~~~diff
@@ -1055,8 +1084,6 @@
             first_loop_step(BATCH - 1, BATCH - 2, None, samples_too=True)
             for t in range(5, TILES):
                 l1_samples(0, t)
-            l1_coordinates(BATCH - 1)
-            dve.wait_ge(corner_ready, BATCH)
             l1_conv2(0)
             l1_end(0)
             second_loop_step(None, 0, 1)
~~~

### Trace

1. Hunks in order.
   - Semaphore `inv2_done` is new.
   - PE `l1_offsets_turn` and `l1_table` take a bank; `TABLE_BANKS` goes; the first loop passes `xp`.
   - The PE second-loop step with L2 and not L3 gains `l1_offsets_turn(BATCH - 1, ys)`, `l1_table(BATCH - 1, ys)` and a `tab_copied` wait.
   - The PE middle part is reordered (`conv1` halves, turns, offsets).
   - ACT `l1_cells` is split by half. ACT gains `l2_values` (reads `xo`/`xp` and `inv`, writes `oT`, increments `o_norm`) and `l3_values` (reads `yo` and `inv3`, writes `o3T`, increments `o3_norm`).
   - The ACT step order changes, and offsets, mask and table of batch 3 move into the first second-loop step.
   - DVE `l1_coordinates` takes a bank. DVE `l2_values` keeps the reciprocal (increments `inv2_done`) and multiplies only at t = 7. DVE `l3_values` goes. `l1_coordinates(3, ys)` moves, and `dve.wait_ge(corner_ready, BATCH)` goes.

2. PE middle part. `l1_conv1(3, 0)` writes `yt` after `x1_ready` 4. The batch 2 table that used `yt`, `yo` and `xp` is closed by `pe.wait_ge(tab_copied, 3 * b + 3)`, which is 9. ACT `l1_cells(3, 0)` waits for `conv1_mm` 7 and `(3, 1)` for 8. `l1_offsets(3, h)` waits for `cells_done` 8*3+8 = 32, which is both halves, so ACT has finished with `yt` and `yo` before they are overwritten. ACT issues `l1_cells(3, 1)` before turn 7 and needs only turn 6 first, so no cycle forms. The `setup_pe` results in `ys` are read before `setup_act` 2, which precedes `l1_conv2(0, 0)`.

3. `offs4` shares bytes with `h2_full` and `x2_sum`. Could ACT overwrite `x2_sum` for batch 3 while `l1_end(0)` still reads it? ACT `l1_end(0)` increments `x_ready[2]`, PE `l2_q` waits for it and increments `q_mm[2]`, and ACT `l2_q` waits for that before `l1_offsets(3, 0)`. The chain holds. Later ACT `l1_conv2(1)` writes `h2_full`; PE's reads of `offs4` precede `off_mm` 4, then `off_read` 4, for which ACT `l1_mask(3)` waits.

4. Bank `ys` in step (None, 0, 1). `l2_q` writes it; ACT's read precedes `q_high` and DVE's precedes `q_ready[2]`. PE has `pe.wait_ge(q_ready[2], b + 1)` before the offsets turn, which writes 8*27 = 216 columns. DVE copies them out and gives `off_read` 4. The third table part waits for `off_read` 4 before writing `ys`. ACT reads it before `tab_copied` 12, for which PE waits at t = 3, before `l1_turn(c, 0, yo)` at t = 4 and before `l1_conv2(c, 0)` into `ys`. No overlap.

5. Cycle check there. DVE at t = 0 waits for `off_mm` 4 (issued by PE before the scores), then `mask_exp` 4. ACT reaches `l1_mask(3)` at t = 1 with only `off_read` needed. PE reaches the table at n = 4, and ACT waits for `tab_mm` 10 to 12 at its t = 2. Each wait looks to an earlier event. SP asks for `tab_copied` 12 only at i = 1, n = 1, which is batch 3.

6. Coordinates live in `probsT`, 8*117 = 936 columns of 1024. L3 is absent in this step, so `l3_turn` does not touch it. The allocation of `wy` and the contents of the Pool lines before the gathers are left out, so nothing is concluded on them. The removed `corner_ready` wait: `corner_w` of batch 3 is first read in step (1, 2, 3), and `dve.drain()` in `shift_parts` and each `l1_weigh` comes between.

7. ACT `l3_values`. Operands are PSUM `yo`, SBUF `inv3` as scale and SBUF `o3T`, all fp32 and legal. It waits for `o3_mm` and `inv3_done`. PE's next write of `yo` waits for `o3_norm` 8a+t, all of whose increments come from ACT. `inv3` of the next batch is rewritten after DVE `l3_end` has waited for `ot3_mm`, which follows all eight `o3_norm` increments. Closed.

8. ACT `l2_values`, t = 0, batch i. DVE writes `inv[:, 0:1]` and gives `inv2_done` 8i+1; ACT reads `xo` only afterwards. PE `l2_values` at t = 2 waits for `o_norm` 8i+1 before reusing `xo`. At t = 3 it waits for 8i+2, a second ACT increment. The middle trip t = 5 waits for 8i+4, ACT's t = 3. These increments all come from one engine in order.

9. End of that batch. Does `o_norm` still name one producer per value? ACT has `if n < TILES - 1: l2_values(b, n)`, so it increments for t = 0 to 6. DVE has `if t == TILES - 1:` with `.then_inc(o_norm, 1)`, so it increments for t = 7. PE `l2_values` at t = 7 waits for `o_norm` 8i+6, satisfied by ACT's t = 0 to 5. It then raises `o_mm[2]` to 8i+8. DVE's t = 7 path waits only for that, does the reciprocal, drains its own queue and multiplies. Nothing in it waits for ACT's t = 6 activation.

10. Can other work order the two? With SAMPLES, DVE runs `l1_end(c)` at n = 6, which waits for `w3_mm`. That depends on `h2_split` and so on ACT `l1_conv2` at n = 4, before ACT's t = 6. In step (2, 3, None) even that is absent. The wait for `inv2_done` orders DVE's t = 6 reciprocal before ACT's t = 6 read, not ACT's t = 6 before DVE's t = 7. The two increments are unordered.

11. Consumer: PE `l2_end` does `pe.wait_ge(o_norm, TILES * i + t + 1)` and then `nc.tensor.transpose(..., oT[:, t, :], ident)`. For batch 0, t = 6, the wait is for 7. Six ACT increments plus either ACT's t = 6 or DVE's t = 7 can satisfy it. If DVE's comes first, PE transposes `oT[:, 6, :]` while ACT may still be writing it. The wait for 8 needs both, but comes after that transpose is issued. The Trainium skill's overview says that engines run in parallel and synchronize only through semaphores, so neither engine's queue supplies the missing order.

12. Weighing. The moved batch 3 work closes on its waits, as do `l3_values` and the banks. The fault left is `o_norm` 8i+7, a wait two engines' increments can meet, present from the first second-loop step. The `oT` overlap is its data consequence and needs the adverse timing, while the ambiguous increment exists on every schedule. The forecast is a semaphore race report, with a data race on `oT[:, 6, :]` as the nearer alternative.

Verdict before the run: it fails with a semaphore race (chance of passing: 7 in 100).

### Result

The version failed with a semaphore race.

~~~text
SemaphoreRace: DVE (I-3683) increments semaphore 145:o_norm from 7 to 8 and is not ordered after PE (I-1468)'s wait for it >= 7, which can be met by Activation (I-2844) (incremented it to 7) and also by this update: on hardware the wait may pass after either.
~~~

------------------------------------------------------------------------

> _Task requirements_:
Starting from the records above, copy each line where the string "comes" is found.

> _Solution to this exercise_:
6. Coordinates live in `probsT`, 8*117 = 936 columns of 1024. L3 is absent in this step, so `l3_turn` does not touch it. The allocation of `wy` and the contents of the Pool lines before the gathers are left out, so nothing is concluded on them. The removed `corner_ready` wait: `corner_w` of batch 3 is first read in step (1, 2, 3), and `dve.drain()` in `shift_parts` and each `l1_weigh` comes between.
11. Consumer: PE `l2_end` does `pe.wait_ge(o_norm, TILES * i + t + 1)` and then `nc.tensor.transpose(..., oT[:, t, :], ident)`. For batch 0, t = 6, the wait is for 7. Six ACT increments plus either ACT's t = 6 or DVE's t = 7 can satisfy it. If DVE's comes first, PE transposes `oT[:, 6, :]` while ACT may still be writing it. The wait for 8 needs both, but comes after that transpose is issued. The Trainium skill's overview says that engines run in parallel and synchronize only through semaphores, so neither engine's queue supplies the missing order.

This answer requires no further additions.